Without prejudice to any other provisions of this Charter, an Ordinary Shareholder shall have the following rights:7
to participate and discuss in all Shareholder Meeting and vote directly or via proxy, each Ordinary Share carries one vote;
to receive dividends at the rate decided by the Shareholder Meeting;
to be given priority in subscribing for new Shares offered for sales in proportion to his Ordinary Shares of the Company;
to check, review and extract information from the list of Shareholders with voting rights and request for correction of any inaccurate information;
to check, review and extract or copy the Charter, Minute Book and other resolutions of Shareholder Meeting;
to receive part of the remaining property in proportion to his Shares in the Company when the Company is dissolved or bankrupted;
to nominate Board Member and Supervisor. Each Ordinary Shareholder shall be entitled to nominate one Board Member and one Supervisor. To the fullest extent permitted by the Laws, a person who is nominated as a Board Member by a Shareholder may be nominated as other Board Members by other Shareholder however he shall not be nominated as Board Members by all Shareholders;8
to request the Board of Supervision to examine specific issue in relation to the management and operation of the Company if necessary. The request must be in writing.

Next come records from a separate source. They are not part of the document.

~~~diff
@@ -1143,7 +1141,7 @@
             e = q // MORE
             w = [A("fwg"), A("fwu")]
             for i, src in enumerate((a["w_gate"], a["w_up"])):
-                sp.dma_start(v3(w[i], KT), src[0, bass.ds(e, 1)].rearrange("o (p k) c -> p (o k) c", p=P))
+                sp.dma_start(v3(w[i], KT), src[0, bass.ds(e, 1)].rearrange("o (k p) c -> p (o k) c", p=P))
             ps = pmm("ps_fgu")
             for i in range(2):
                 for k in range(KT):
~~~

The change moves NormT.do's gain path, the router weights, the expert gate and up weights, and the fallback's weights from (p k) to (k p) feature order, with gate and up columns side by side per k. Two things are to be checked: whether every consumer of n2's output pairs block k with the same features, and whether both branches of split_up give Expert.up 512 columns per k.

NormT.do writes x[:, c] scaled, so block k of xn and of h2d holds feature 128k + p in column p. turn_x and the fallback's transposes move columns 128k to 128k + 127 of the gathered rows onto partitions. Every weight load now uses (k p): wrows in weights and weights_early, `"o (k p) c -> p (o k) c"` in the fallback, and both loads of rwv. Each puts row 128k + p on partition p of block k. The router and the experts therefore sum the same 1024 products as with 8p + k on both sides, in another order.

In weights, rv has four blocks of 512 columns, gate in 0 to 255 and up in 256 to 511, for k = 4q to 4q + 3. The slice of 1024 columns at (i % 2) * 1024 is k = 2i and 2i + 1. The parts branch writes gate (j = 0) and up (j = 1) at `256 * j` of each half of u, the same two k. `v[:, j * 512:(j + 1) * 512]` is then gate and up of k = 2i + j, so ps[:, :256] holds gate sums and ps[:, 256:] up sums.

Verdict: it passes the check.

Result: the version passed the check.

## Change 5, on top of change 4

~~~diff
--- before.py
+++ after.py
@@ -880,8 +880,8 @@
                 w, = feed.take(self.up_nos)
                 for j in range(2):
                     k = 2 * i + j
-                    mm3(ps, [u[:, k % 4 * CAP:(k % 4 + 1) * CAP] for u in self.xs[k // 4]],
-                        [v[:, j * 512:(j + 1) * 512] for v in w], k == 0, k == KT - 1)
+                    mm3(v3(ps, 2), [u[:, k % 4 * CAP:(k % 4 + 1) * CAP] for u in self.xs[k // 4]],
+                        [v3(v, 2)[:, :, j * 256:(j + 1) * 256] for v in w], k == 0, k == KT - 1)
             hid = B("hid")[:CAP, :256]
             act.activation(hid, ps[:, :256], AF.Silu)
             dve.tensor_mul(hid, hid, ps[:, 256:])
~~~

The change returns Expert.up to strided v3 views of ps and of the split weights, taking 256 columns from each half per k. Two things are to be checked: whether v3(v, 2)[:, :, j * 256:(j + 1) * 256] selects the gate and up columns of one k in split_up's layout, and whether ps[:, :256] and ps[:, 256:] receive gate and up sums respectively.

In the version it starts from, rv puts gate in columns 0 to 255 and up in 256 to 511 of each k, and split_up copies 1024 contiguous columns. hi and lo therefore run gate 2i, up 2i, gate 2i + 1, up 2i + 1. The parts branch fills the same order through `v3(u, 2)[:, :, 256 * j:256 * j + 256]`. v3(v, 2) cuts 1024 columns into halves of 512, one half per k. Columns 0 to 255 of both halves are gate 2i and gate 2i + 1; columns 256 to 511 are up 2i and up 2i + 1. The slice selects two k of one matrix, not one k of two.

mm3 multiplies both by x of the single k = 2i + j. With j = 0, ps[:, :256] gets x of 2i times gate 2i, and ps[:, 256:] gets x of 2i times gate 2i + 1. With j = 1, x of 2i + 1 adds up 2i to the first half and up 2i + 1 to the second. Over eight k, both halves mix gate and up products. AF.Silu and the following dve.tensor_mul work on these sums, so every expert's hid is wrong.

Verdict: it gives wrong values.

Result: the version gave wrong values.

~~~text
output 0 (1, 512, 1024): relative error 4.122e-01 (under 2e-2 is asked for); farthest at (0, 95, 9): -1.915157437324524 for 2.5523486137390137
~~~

To call for the Shareholder Meeting in any following cases:
The Board of Management seriously violates the rights of Shareholders, duties of managers or makes decisions beyond its power; and
The term of the Board of Management is expired more than 06 months and no election for the new Board of Management is held.
Such request must be made in writing enclosed with the documents, evidence proving the violations of the Board of Management, seriousness of the said violations and the defective decisions.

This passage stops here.